A study published in Cancer showed that immunotherapy treatment with Keytruda (pembrolizumab) is not as effective among patients with both metastatic non-small cell lung cancer and preexisting diabetes), while other research published in the same journal linked diabetes to poor survival outcomes among patients with colorectal cancer who undergo surgery.
Furthermore, a study published in Blood showed survival outcomes for patients with multiple myeloma to be worse of those patients also had diabetes.
Speaking with CURE® earlier this year, Dr. Brandon Blue, a clinical instructor in the Department of Malignant Hematology at Moffitt Cancer Center in Florida, stressed that for patients with cancer who are co-managing other conditions, clear communication with their care team is crucial.
“Be vocal to your doctor and let them know that you have diabetes and (make sure) that your doctor is aware of it, first of all,” Blue advised. “Because sometimes, as cancer doctors, I must admit, we get so entangled about the cancer and treating the cancer, sometimes we forget some of the other diagnoses that these patients have.”

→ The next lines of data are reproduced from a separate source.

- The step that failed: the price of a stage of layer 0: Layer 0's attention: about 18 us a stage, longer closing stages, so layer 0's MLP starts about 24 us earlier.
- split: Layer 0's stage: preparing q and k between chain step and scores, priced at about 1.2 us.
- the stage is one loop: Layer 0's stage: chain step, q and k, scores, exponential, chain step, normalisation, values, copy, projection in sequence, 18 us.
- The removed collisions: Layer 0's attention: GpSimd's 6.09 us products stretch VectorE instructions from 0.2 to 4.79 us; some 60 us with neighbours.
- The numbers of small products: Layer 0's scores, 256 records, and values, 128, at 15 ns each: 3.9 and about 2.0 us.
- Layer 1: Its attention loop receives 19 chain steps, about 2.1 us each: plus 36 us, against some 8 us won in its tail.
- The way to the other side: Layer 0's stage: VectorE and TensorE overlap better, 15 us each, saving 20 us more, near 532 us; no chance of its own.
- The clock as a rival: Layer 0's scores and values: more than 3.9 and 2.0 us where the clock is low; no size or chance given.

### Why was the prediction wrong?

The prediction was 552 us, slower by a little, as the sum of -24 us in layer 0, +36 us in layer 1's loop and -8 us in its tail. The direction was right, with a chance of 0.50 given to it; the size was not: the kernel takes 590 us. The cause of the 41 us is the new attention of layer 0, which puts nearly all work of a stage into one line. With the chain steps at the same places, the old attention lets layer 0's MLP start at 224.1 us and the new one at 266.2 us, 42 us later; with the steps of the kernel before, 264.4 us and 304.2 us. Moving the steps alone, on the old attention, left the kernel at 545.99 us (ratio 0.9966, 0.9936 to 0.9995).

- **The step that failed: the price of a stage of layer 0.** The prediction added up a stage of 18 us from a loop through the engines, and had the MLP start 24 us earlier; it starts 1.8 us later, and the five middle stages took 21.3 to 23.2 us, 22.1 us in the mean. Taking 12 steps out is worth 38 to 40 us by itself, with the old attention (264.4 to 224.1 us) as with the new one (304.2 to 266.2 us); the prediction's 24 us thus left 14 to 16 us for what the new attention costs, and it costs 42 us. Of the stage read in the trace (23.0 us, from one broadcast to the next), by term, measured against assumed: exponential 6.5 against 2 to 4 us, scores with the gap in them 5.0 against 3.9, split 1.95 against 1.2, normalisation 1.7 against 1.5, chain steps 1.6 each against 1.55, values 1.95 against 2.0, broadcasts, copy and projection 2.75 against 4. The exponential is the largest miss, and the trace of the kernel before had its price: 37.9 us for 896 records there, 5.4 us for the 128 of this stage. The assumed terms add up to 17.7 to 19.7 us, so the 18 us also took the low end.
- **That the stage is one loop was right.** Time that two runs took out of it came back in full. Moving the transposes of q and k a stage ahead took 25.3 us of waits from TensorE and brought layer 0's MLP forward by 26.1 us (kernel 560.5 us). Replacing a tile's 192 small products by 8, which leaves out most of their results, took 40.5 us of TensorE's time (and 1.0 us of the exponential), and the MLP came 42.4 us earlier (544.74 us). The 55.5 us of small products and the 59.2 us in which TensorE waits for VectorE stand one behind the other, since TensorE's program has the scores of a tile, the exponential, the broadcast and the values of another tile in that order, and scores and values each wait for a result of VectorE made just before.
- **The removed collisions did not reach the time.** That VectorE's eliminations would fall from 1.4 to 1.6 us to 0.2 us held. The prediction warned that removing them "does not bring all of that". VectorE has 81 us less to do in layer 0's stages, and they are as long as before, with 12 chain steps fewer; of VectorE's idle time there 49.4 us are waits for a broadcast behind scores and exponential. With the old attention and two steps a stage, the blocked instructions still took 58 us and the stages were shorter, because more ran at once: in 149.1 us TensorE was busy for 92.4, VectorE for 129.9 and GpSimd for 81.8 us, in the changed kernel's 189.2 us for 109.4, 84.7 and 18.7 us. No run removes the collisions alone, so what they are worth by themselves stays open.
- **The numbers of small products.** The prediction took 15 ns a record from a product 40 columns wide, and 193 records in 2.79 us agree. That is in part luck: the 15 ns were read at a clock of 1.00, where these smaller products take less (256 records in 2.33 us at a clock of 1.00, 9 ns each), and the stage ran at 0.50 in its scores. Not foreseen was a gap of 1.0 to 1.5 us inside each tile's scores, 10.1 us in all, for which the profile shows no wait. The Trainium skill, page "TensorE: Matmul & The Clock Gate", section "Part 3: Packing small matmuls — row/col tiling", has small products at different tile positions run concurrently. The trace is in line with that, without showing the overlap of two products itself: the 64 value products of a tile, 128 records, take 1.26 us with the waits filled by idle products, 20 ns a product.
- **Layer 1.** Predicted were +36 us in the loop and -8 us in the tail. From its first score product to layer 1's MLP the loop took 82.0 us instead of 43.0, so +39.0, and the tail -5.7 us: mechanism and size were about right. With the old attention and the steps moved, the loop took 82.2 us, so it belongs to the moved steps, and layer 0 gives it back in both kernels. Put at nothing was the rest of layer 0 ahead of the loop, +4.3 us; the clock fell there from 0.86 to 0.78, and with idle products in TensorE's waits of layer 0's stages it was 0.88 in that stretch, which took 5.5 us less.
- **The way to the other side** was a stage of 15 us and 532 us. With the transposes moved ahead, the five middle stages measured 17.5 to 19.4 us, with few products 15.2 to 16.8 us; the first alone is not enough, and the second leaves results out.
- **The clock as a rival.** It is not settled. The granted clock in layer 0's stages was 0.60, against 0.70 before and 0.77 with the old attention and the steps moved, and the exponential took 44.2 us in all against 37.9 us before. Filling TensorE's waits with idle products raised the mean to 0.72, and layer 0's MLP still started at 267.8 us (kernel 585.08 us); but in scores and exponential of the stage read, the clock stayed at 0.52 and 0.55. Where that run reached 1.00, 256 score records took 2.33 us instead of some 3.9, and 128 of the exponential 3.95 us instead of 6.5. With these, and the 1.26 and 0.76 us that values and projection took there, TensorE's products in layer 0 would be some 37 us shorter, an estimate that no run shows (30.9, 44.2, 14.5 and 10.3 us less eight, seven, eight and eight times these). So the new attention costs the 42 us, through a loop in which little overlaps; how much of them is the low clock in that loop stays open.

Blue also said that “as a patient, you have to be kind of your best advocate to make sure that you actually are checking your blood sugar. … We give people so much information about chemotherapy and all the side effects of those things that sometimes people forget about their blood pressure medicines or their diabetes medicines, just because the chemo and the cancer is really the scary thing and the big thing on the front of people's minds. And so, I don't want people to forget about some of these other issues, because clearly it states in this study, that diabetes does matter.”